1. ТАЙБОЛА

1. ТАЙБОЛА

Первые впечатления пути. — Кушни и кушники. — Волки. — Медведи. — Комары.

Декабрь месяц 1856 года нашел меня уже на реке Мезени и притом в самом дальнем южном краю ее, там, где она готова перейти в другую губернию — Вологодскую. Семисотверстная Тайбола, закиданная глубокими снегами, лежала еще передо мною, рисуясь подчас в воображении, как темная ночь без просвета со всей своею мрачной и непривлекательной обстановкой. Все советовали запастись медным и жестяным чайниками, копченой и жареной провизией, хлебом и — терпением. За первыми не стояло дело. Надо было вооружиться последним.

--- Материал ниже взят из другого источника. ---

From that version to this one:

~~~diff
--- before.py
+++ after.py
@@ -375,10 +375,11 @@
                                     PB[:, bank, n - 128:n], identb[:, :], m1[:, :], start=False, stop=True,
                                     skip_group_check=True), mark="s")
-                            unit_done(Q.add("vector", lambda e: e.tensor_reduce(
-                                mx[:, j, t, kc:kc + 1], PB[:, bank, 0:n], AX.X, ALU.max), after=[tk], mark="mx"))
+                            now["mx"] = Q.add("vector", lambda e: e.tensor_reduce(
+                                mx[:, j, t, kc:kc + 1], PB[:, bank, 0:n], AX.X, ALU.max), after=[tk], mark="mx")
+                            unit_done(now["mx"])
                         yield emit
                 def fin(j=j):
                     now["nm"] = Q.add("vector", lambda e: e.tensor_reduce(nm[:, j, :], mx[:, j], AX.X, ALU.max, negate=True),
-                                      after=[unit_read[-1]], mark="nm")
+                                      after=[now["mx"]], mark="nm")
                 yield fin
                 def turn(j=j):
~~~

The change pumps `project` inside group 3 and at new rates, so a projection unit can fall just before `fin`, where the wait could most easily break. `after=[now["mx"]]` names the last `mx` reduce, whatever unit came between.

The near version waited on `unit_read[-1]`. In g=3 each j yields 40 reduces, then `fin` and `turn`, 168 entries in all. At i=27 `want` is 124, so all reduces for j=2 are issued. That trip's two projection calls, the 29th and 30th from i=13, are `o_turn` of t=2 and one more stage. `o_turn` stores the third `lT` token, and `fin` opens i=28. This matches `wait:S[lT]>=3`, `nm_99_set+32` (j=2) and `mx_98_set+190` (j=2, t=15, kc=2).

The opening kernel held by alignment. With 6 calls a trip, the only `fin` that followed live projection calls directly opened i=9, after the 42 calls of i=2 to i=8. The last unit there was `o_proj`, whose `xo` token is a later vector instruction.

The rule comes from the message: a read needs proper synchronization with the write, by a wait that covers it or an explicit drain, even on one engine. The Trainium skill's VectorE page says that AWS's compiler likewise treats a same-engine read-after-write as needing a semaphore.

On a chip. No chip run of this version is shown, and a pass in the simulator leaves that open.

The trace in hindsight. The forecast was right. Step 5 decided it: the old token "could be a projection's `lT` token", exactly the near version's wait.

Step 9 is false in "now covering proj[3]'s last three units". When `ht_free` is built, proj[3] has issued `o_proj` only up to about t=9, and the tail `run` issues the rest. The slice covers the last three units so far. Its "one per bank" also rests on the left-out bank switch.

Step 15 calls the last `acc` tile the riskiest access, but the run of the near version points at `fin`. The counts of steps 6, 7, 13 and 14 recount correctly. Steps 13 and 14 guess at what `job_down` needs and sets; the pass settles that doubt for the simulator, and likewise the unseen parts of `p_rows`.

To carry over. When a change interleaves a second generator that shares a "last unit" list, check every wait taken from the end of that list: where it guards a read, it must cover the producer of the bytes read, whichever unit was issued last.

Зима этого года начиналась как-то вяло: по целым суткам налили крупные хлопья снега, но все это, не скрепляемое достаточно крепкими морозами, ложилось на плохо промерзшую землю рыхлою, глубокою, в рост человека, массою. Дороги не устанавливались долго.

Не было бы, кажется, и пути на Печору, если бы не прошли опуда обозы с мерзлой рыбой на ярмарку в Пинегу. Обозы эти оставили за собой узенькую дорогу с глубокими выбоинами, ухабами и широкими раскатами. Прихотливо извиваясь, прошла эта дорога по Тайболе между высокими вековыми соснами, елями и лиственницей. Этой-то дорогой приходилось ехать и мне в длинной, узенькой, только одному сидеть, кибитке, предложенной любезною предупредительностью доброго человека в Архангельске, испытавшего на себе все невзгоды дальних дорог в губернии. Как теперь слышу роковое известие, сказанное мне как-то вскользь и равнодушным тоном в селении Вожгорах, что дальше уже нет деревень вплоть до первого села на Печоре — Усть-Цильмы.

— Тайбола пойдет тебе теперь ста на четыре верст, вплоть до самой отда?лёны, — добавляли ямщики.

— Пугает меня эта ваша Тайбола!

— А вот поезжай: увидишь — нам скажешь, — отвечал бойкий староста с насмешливым видом и тоном.

— Кибиточку-то ты ладную обрядил! — добавил он потом.

— А то что же?

— То-то, мол, хороша: легкая такая!

Он в доказательство своих слов откинул ее в сторону, как самые легонькие, маленькие ребячьи саночки.

— Ходка уж порато, дядя Кузьма, сама бежит! — прибавил от себя привезший меня ямщик.

— У нас ведь места здесь, надо бы тебе сказать, проклятые:-коли сани с отводами, так и не проедешь, — продолжал свое ямской староста.

— Ты гляди-ко, дядя Кузьма, в нутро-то: ишь он как его олешками знатно уколотил, — тепло ему будет!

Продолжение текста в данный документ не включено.